Modular Solutions for Social Distancing: It’s All Coming Together

Building Flexibility, Efficiency, and Innovation into the New World View of Food Service & Facilities

Modular solutions have been on the rise for years, thanks to consumer trends toward real-time grab-n-go, Millennial and Gen Z convenience preferences, and a drive for labor and cost savings for arenas and other commercial businesses. But nothing accelerates change like historic events, and the COVID-19 pandemic is a prime example. It has quickly changed the way we think about the spaces we use and redefining food distribution and consumption in both the short and long run.

In the here-and-now while the pandemic still poses an imminent threat to health and safety, facilities and food service providers have had to get very creative about how and where they serve customers. With the requirements for social distancing, options like mobile and modular solutions enable providers to serve their customers in less confined spaces that are more conveniently (or more flexibly) located.

But even as we emerge from the throes of the pandemic, modular solutions will be among the many changes that we expect to remain for the long term. That’s because they help businesses remain more agile in their responses to any challenge that may arise. It’s also because customers are adapting along with – or even ahead of – the marketplace. Why go back to more rigid commercial real estate models when flexibility and efficiency constitute progress on both sides of the transaction?

How We Provide Modular Solutions: KTG Partnership

We have had several long-standing partners over our 40+ year history.

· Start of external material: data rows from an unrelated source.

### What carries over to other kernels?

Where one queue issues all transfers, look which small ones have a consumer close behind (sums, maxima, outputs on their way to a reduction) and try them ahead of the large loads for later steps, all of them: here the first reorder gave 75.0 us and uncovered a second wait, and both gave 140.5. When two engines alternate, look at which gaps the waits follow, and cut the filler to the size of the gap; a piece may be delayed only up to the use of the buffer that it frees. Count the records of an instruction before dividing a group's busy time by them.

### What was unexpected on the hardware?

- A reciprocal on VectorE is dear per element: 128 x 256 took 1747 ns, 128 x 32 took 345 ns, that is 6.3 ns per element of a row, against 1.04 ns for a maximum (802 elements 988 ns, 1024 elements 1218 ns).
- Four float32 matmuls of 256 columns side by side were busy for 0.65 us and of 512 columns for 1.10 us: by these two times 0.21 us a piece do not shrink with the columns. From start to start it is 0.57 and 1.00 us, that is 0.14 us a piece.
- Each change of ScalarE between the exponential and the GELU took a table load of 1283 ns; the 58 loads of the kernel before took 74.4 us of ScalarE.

One such partnership is with Kitchens To Go (KTG). KTG, the leader in flexible foodservice facility solutions, specializes in state-of-the-art equipment, functionality, and design. When a project calls for modular solutions, KTG is our go-to partner.

Understanding the What and Why of Modular Buildings

The modular solutions we’re referring to are buildings for the food and beverage space within the context of larger venues like arenas, universities, hospitals, and even office buildings. Instead of building or remodeling a structure from the foundation, modular components are built off-site and snapped together at the destination. There are several benefits of incorporating modular buildings, including:

Use of Existing Space & Customer Confidence

Instead of a new construction or major renovation project, modular buildings allow you to “pop up” new structures to better and more safely leverage the spaces where consumer needs and/or revenue-generating opportunities exist.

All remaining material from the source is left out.